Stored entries
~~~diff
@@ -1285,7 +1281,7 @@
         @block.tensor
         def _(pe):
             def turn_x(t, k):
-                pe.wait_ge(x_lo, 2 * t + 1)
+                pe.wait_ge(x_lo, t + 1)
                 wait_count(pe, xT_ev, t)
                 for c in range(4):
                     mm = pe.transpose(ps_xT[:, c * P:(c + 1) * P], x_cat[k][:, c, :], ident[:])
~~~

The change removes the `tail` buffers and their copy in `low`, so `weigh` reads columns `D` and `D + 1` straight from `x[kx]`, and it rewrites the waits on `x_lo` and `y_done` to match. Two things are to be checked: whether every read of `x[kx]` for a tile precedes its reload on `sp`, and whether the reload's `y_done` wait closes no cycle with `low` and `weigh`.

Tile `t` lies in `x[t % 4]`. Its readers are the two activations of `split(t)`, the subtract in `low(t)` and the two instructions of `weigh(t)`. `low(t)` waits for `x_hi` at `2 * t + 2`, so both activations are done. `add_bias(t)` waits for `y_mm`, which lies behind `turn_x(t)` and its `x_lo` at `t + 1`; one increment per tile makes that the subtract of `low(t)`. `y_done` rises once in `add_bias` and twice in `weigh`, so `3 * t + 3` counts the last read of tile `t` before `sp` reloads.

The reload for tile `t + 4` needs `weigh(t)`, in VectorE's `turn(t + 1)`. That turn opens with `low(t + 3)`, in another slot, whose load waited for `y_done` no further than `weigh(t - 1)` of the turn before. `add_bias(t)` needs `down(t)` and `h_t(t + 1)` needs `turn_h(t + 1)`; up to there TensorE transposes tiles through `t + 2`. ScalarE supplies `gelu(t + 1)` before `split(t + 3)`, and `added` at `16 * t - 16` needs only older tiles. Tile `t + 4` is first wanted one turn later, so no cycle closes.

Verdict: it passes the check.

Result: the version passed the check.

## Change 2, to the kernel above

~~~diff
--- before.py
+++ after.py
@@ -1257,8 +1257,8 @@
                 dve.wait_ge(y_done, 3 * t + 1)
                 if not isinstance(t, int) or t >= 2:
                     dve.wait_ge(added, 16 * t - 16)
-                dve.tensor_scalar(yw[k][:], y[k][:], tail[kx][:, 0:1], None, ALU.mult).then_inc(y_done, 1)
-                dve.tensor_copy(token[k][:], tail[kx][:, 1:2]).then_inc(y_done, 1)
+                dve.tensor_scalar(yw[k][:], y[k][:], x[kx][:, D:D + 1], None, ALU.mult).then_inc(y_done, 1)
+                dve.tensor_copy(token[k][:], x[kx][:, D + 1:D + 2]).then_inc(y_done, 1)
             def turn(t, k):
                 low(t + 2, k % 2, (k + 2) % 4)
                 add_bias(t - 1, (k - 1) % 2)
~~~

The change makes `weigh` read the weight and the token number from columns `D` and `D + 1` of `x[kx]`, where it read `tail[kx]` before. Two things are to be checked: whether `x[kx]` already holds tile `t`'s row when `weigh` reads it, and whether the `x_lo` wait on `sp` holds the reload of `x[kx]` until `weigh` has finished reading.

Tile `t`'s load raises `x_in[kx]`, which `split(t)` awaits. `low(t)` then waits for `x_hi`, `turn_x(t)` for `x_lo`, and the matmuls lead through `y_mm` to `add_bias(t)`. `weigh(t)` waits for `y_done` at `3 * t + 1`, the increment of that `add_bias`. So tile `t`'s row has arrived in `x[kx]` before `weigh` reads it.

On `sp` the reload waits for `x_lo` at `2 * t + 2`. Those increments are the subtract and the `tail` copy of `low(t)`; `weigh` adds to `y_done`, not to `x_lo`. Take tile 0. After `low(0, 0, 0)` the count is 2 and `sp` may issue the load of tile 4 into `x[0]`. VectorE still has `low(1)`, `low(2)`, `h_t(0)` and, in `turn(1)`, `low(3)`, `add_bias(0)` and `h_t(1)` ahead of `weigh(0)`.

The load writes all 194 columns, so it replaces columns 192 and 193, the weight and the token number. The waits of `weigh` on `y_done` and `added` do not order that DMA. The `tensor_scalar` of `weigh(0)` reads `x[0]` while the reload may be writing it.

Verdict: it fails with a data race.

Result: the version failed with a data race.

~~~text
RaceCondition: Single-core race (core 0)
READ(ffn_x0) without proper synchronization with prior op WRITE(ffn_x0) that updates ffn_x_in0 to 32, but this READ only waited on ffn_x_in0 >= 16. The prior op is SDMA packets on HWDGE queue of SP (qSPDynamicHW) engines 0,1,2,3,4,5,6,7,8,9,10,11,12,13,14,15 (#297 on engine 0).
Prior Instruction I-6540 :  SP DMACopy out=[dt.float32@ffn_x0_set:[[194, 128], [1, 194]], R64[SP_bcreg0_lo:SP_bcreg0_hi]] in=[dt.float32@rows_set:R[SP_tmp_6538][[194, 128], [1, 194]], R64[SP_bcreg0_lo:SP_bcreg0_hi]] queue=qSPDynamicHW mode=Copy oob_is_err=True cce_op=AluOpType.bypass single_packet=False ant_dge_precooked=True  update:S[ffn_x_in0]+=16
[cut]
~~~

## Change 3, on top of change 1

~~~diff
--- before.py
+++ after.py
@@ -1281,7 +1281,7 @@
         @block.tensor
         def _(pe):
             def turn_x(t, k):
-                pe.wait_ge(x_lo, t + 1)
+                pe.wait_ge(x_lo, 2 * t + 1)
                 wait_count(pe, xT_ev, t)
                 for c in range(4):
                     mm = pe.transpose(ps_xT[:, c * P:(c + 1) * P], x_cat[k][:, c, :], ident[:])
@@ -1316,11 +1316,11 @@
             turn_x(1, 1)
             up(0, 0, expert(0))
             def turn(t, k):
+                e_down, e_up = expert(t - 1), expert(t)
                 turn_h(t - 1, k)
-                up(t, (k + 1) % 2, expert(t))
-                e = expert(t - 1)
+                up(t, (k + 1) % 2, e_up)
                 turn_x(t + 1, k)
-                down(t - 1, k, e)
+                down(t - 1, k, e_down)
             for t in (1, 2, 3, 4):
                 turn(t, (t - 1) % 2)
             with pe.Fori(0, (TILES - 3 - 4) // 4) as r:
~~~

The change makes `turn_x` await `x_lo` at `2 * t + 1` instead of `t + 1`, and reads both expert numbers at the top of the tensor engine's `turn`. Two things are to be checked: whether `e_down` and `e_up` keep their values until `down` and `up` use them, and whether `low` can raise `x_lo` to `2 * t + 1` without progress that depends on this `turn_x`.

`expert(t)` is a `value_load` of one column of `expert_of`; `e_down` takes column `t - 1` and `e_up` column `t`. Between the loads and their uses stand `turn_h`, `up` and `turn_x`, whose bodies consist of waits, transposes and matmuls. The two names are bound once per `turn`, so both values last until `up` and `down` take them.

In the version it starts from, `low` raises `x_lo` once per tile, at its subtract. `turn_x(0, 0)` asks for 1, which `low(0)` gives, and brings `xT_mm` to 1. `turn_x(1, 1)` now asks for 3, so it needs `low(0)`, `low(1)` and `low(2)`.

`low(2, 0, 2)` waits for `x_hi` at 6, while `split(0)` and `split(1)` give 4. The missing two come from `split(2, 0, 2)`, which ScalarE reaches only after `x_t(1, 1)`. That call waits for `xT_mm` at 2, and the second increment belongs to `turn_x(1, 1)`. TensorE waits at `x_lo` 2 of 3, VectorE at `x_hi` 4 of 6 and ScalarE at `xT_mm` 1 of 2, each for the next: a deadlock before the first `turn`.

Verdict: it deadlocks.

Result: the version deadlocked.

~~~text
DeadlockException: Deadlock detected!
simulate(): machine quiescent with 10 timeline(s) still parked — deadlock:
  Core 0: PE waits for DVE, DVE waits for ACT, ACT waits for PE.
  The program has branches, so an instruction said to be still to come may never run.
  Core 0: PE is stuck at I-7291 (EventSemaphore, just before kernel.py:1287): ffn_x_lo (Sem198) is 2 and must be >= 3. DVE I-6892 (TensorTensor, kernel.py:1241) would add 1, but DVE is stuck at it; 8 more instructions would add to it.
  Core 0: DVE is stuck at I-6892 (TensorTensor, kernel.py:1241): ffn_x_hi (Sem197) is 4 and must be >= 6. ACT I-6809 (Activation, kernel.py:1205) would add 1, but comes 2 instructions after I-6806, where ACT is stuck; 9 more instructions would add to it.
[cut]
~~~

> _What is required_:
Begin at the top of the records above and quote each line exactly, ending with the line that contains "Verdict: it passes the check.".

> _Task response_:
~~~diff
@@ -1285,7 +1281,7 @@
         @block.tensor
         def _(pe):
             def turn_x(t, k):
-                pe.wait_ge(x_lo, 2 * t + 1)
+                pe.wait_ge(x_lo, t + 1)
                 wait_count(pe, xT_ev, t)
                 for c in range(4):
                     mm = pe.transpose(ps_xT[:, c * P:(c + 1) * P], x_cat[k][:, c, :], ident[:])
~~~

The change removes the `tail` buffers and their copy in `low`, so `weigh` reads columns `D` and `D + 1` straight from `x[kx]`, and it rewrites the waits on `x_lo` and `y_done` to match. Two things are to be checked: whether every read of `x[kx]` for a tile precedes its reload on `sp`, and whether the reload's `y_done` wait closes no cycle with `low` and `weigh`.

Tile `t` lies in `x[t % 4]`. Its readers are the two activations of `split(t)`, the subtract in `low(t)` and the two instructions of `weigh(t)`. `low(t)` waits for `x_hi` at `2 * t + 2`, so both activations are done. `add_bias(t)` waits for `y_mm`, which lies behind `turn_x(t)` and its `x_lo` at `t + 1`; one increment per tile makes that the subtract of `low(t)`. `y_done` rises once in `add_bias` and twice in `weigh`, so `3 * t + 3` counts the last read of tile `t` before `sp` reloads.

The reload for tile `t + 4` needs `weigh(t)`, in VectorE's `turn(t + 1)`. That turn opens with `low(t + 3)`, in another slot, whose load waited for `y_done` no further than `weigh(t - 1)` of the turn before. `add_bias(t)` needs `down(t)` and `h_t(t + 1)` needs `turn_h(t + 1)`; up to there TensorE transposes tiles through `t + 2`. ScalarE supplies `gelu(t + 1)` before `split(t + 3)`, and `added` at `16 * t - 16` needs only older tiles. Tile `t + 4` is first wanted one turn later, so no cycle closes.

Verdict: it passes the check.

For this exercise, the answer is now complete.